Task brief: Search the listing for the word "gpsimd" and return each line that contains it.

Material supplied:

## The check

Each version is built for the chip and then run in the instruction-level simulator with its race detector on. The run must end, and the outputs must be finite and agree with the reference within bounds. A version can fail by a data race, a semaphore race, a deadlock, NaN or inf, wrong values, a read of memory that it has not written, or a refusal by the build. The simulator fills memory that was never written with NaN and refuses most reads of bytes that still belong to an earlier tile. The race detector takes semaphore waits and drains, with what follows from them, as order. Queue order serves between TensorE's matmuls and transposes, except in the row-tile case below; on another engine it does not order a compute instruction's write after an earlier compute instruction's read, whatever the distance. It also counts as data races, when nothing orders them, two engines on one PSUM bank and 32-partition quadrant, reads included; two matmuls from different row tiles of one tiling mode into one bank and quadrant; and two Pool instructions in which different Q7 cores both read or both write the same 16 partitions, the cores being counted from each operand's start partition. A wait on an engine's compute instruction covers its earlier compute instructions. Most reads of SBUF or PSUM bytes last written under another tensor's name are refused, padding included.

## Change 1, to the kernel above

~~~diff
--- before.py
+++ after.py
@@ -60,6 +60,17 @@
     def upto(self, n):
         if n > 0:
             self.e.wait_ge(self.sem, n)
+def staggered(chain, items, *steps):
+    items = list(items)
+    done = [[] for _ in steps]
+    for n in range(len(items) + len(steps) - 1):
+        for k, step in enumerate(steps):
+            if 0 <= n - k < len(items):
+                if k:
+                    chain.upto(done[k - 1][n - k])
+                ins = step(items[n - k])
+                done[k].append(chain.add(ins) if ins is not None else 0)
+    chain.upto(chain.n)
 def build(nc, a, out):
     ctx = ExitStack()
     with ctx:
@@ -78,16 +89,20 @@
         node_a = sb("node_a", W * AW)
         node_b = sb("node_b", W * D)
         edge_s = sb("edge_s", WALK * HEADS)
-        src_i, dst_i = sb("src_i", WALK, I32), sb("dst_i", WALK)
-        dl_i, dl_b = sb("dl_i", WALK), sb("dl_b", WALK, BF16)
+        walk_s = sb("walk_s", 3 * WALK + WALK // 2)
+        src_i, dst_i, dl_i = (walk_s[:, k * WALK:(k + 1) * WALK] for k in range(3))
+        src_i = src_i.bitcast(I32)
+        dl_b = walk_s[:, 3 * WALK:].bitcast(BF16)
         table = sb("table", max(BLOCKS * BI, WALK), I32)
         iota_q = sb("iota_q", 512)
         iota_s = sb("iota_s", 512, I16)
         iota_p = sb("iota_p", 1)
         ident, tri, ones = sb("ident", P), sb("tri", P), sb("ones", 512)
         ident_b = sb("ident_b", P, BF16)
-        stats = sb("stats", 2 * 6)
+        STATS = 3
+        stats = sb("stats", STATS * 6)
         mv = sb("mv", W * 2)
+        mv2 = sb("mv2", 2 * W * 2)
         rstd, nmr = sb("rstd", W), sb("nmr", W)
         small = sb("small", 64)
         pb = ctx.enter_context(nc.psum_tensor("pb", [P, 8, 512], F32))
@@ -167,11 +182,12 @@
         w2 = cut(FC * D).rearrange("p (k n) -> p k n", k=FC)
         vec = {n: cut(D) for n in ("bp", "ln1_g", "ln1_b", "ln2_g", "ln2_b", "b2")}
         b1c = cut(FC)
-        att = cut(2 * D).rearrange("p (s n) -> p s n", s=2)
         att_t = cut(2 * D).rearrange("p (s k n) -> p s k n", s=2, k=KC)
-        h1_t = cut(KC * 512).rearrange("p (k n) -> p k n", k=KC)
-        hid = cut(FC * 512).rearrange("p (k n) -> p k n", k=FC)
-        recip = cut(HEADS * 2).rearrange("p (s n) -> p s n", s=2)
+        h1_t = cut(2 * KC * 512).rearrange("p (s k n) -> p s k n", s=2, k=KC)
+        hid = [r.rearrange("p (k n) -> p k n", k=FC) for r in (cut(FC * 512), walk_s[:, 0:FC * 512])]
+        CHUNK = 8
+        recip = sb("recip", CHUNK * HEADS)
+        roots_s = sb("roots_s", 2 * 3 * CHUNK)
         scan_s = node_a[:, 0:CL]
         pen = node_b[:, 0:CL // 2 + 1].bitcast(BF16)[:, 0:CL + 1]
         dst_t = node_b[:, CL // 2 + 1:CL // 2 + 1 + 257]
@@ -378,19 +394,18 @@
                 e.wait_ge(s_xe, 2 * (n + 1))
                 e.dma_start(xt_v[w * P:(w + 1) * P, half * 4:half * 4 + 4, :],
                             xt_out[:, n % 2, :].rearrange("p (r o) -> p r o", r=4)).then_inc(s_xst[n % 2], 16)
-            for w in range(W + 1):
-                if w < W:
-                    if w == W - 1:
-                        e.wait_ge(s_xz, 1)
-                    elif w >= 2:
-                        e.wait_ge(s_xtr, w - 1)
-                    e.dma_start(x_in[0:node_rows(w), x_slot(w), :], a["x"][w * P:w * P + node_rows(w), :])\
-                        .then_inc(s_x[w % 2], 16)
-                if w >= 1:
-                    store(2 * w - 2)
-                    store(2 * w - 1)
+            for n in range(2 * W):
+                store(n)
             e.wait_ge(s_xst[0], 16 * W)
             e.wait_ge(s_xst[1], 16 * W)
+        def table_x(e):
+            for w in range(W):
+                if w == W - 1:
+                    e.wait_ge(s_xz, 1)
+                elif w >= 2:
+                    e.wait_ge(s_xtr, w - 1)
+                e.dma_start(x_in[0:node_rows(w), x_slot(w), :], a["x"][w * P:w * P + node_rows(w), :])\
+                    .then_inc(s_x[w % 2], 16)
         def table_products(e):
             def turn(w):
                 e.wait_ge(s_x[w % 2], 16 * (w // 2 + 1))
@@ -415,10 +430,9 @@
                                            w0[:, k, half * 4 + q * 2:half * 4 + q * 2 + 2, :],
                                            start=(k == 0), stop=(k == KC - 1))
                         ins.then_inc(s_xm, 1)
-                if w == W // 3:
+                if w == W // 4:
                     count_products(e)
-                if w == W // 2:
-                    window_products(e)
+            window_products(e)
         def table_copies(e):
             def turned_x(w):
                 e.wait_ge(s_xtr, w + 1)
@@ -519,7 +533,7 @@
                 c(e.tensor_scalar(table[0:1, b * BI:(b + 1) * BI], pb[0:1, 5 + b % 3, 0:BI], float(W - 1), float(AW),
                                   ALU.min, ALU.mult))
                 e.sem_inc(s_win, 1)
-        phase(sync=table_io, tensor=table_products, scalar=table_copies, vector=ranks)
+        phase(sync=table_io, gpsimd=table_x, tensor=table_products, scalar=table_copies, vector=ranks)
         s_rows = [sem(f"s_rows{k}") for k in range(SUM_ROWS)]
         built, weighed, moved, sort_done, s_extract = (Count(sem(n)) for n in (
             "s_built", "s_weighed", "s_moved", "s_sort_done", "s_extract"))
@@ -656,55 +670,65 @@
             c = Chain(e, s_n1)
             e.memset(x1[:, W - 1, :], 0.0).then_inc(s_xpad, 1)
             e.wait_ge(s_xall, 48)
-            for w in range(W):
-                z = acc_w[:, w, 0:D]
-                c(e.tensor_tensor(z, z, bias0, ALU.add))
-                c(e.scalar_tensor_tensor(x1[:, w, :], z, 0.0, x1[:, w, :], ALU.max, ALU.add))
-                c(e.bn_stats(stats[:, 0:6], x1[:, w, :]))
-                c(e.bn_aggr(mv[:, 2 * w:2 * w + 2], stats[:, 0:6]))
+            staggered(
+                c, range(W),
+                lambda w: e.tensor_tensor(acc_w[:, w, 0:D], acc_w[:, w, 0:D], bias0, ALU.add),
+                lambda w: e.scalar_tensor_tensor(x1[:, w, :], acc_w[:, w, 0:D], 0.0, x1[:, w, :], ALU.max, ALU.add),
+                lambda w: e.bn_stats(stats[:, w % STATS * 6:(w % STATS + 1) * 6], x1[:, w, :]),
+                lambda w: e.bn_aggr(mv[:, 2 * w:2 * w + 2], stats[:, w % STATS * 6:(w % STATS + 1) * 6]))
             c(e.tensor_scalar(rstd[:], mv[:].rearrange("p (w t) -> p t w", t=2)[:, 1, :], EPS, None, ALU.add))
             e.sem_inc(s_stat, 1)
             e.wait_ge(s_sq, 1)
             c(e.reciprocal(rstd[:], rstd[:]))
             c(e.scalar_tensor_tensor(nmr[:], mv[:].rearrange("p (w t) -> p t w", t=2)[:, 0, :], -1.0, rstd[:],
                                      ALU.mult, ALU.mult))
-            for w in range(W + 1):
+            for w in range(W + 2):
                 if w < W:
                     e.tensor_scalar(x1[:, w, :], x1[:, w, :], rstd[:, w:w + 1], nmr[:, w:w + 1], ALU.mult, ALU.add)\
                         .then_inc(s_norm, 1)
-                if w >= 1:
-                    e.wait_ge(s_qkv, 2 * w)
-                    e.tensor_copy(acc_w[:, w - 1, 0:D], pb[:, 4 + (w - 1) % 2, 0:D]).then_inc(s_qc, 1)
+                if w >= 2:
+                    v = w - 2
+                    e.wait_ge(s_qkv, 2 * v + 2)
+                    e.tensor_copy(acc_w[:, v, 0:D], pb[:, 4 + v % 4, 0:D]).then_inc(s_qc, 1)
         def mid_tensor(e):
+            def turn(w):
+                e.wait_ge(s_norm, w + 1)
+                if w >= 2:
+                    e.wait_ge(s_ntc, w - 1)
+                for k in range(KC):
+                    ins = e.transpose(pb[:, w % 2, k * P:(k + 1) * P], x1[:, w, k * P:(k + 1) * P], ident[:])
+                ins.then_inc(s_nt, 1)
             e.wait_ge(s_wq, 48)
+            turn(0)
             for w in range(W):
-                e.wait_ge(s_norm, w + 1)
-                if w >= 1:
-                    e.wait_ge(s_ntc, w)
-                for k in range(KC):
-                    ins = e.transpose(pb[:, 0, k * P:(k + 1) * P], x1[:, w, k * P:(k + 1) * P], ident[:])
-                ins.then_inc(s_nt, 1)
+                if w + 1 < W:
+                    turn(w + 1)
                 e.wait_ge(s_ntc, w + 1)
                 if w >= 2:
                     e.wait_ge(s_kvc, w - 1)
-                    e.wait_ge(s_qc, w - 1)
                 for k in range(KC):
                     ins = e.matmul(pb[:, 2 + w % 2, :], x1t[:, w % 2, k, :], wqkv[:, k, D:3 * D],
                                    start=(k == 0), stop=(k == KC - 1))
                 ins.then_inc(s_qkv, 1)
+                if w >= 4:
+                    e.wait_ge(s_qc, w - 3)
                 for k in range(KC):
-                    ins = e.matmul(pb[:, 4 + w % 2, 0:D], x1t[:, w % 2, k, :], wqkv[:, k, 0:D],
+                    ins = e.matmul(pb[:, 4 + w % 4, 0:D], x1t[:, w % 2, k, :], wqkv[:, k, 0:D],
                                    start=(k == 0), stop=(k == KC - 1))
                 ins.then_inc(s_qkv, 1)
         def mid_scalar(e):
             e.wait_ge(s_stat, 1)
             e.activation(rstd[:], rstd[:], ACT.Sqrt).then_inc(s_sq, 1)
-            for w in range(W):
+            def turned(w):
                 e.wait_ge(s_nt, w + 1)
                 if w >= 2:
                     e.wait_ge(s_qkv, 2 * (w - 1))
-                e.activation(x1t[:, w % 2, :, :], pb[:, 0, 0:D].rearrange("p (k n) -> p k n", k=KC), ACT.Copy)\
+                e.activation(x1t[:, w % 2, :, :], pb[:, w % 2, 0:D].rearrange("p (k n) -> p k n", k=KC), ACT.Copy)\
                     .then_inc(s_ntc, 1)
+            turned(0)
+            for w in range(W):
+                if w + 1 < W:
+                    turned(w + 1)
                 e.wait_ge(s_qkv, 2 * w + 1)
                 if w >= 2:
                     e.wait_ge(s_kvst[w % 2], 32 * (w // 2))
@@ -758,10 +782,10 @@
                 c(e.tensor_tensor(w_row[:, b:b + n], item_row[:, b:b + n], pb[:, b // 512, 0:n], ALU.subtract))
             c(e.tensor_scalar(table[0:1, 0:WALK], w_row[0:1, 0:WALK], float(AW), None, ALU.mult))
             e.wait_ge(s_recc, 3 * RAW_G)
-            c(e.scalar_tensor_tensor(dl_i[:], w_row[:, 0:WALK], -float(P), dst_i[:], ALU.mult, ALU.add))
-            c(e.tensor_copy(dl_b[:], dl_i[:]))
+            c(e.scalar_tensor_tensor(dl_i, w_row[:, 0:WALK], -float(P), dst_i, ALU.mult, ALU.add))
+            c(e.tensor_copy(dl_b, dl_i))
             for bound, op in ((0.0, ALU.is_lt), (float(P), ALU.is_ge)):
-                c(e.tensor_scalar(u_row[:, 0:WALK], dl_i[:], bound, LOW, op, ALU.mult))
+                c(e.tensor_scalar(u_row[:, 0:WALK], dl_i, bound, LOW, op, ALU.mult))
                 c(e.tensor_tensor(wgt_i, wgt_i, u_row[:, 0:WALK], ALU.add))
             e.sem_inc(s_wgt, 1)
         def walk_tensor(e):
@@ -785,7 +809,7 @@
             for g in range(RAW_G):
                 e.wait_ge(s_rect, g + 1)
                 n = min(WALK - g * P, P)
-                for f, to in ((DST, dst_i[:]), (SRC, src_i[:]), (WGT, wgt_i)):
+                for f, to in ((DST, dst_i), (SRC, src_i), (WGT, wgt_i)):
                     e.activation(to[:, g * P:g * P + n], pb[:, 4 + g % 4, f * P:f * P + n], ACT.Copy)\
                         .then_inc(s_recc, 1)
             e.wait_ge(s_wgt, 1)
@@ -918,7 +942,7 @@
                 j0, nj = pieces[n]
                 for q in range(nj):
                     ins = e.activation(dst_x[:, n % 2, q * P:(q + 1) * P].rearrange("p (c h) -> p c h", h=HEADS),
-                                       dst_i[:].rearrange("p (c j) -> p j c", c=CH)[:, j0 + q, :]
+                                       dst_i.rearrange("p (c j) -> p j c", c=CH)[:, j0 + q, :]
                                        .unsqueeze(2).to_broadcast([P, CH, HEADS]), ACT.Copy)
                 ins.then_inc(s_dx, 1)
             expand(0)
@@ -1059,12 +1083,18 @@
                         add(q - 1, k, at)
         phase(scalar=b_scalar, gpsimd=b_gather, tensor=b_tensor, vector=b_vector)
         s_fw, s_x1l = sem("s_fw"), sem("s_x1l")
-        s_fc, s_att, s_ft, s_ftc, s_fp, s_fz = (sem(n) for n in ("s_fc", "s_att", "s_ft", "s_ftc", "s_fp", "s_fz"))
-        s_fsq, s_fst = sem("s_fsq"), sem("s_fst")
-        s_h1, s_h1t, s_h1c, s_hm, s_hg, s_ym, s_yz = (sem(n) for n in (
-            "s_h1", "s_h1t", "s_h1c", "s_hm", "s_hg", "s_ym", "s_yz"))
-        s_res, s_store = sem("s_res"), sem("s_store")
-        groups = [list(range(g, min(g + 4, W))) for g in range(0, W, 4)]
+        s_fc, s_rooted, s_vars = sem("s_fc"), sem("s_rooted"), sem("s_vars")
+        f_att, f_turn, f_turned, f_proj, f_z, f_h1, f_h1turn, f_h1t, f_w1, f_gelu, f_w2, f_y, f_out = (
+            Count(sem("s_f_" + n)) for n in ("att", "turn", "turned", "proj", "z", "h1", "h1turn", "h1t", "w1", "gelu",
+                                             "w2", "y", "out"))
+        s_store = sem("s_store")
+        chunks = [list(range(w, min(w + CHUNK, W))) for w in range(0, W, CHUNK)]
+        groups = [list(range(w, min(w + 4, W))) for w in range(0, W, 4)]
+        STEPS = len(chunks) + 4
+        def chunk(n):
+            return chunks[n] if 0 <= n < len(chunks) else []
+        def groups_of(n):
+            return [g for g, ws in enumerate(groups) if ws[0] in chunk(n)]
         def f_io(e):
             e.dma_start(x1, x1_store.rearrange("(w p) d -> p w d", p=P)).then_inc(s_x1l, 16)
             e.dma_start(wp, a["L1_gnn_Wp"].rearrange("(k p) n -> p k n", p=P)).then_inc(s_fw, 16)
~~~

Your response:
+        phase(sync=table_io, gpsimd=table_x, tensor=table_products, scalar=table_copies, vector=ranks)
         phase(scalar=b_scalar, gpsimd=b_gather, tensor=b_tensor, vector=b_vector)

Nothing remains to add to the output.